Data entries

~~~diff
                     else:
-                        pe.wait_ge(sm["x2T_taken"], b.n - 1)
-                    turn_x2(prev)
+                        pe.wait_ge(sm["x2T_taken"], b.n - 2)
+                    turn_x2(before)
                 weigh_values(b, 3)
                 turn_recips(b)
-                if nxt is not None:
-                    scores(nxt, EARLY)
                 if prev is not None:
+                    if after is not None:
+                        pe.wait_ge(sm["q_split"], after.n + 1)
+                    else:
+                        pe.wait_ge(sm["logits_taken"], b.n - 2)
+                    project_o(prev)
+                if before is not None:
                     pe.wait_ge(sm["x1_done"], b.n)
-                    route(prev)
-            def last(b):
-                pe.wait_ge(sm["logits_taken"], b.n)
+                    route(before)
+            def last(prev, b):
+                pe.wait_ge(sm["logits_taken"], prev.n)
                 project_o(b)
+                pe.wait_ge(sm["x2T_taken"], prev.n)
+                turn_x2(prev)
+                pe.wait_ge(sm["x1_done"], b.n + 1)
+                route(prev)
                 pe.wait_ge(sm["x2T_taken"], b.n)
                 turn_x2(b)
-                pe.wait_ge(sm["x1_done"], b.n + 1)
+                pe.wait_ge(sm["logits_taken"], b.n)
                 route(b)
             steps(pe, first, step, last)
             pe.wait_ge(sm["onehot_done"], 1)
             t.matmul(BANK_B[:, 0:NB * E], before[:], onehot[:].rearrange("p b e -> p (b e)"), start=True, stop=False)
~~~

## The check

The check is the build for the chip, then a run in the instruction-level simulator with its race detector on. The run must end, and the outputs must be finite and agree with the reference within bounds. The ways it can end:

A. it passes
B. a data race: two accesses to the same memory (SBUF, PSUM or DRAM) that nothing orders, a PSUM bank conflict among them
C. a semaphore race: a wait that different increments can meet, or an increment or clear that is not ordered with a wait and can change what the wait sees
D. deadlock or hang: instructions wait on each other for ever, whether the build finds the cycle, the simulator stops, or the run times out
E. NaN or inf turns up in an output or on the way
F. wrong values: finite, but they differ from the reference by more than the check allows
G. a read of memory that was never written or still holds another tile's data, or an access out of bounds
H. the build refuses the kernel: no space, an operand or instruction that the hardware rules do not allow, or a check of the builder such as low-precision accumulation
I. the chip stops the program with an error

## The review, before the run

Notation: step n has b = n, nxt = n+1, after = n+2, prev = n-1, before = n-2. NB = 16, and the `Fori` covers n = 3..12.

**WHAT THE TASK ASKS**
Wherever the string "race" appears in the records above, copy the line it sits in.

**TASK RESPONSE**
The check is the build for the chip, then a run in the instruction-level simulator with its race detector on. The run must end, and the outputs must be finite and agree with the reference within bounds. The ways it can end:
B. a data race: two accesses to the same memory (SBUF, PSUM or DRAM) that nothing orders, a PSUM bank conflict among them
C. a semaphore race: a wait that different increments can meet, or an increment or clear that is not ordered with a wait and can change what the wait sees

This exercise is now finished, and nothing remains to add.